\(B=-i\cfrac{dE}{dx}\)
\(B=-i\cfrac{dE}{dt}\cfrac{dt}{dx}\)
\(B=-i\cfrac{dE}{dt}\cfrac{1}{v}\)
If we are dealing with a wire carrying moving charges, we know that the effects of the moving charges cancels before and after the point where the normal drop from the point \(B\) is to be calculated. The only effect on \(B\) is confined to a disc directly under, at the base of the normal. By conservation of flux from a fixed source, in this case a fixed current density,
\(E=\cfrac{q}{2\pi\varepsilon_o r}\) as oppose to \(E=\cfrac{q}{4\pi\varepsilon_o r^2}\)
a disc of perimeter \(2\pi r\) not a sphere of area \(4\pi r^2\).
So,
\(B=-i\cfrac{d}{dt}\left\{{\cfrac{q}{2\pi\varepsilon_o r}}\right\}\cfrac{1}{v}\)
where \(v\) is the average speed of the moving charges and yet \(\varepsilon_o\) is unchanged.
\(B=-i\cfrac{1}{2\pi\varepsilon_o r}\cfrac{dq}{dt}\cfrac{1}{v}\)
\(B=-i\cfrac{1}{2\pi\varepsilon_o r}\cfrac{I}{v}\)

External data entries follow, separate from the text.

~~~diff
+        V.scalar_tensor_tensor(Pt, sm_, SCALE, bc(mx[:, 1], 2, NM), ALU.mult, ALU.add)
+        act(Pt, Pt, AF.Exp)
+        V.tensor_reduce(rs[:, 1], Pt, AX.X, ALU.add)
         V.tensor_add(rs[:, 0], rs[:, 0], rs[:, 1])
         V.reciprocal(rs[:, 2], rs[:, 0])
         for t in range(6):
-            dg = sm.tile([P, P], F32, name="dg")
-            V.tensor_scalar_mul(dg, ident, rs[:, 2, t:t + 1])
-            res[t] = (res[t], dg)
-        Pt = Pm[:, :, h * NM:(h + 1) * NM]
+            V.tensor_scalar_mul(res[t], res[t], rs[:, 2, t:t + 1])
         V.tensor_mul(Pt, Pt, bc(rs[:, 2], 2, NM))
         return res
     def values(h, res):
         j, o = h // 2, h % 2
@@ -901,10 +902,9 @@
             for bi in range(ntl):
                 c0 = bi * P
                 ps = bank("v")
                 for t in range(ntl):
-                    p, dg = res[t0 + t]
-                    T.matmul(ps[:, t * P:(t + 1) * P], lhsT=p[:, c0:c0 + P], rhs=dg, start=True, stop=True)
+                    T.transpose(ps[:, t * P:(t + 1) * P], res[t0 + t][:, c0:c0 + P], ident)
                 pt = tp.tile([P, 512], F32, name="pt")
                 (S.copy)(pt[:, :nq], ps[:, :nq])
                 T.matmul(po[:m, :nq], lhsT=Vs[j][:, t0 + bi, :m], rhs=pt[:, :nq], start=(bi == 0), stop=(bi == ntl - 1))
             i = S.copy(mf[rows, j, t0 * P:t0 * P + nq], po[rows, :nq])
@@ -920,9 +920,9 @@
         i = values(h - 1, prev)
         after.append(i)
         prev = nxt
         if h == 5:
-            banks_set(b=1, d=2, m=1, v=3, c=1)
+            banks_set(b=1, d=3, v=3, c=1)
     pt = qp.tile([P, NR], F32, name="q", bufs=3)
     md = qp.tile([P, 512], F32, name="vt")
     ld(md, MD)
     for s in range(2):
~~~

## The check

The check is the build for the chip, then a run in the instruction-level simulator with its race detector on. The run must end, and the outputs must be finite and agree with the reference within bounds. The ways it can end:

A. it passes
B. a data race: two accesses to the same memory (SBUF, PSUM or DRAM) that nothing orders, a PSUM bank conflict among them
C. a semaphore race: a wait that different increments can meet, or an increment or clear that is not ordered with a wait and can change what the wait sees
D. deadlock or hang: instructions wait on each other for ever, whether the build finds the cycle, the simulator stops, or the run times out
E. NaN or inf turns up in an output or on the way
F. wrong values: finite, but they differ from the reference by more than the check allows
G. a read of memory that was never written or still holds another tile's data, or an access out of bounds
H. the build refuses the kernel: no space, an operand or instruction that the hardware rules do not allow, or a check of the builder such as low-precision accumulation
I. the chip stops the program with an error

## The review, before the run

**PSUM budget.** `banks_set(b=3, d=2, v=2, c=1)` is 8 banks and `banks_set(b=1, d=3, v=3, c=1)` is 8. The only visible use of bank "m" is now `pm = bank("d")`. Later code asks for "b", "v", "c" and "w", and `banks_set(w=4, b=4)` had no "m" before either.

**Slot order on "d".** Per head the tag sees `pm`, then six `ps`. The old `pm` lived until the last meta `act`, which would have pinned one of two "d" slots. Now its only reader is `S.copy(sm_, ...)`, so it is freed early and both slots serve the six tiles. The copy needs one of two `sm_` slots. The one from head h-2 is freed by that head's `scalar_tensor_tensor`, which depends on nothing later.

\(B=-i\cfrac{J}{2\pi\varepsilon_o r}\)
\(|B|=\cfrac{J}{2\pi\varepsilon_o r}\)
The real concern is \(J\), current density instead of \(I\), current. If we compare this with the E field due to a line charge,
\(E=\cfrac{\lambda}{2\pi\varepsilon_o r}\)
where \(\lambda\) is the line charge density. We see a good analogy between E and B field if we drop \(\mu_o\) and its unit all together.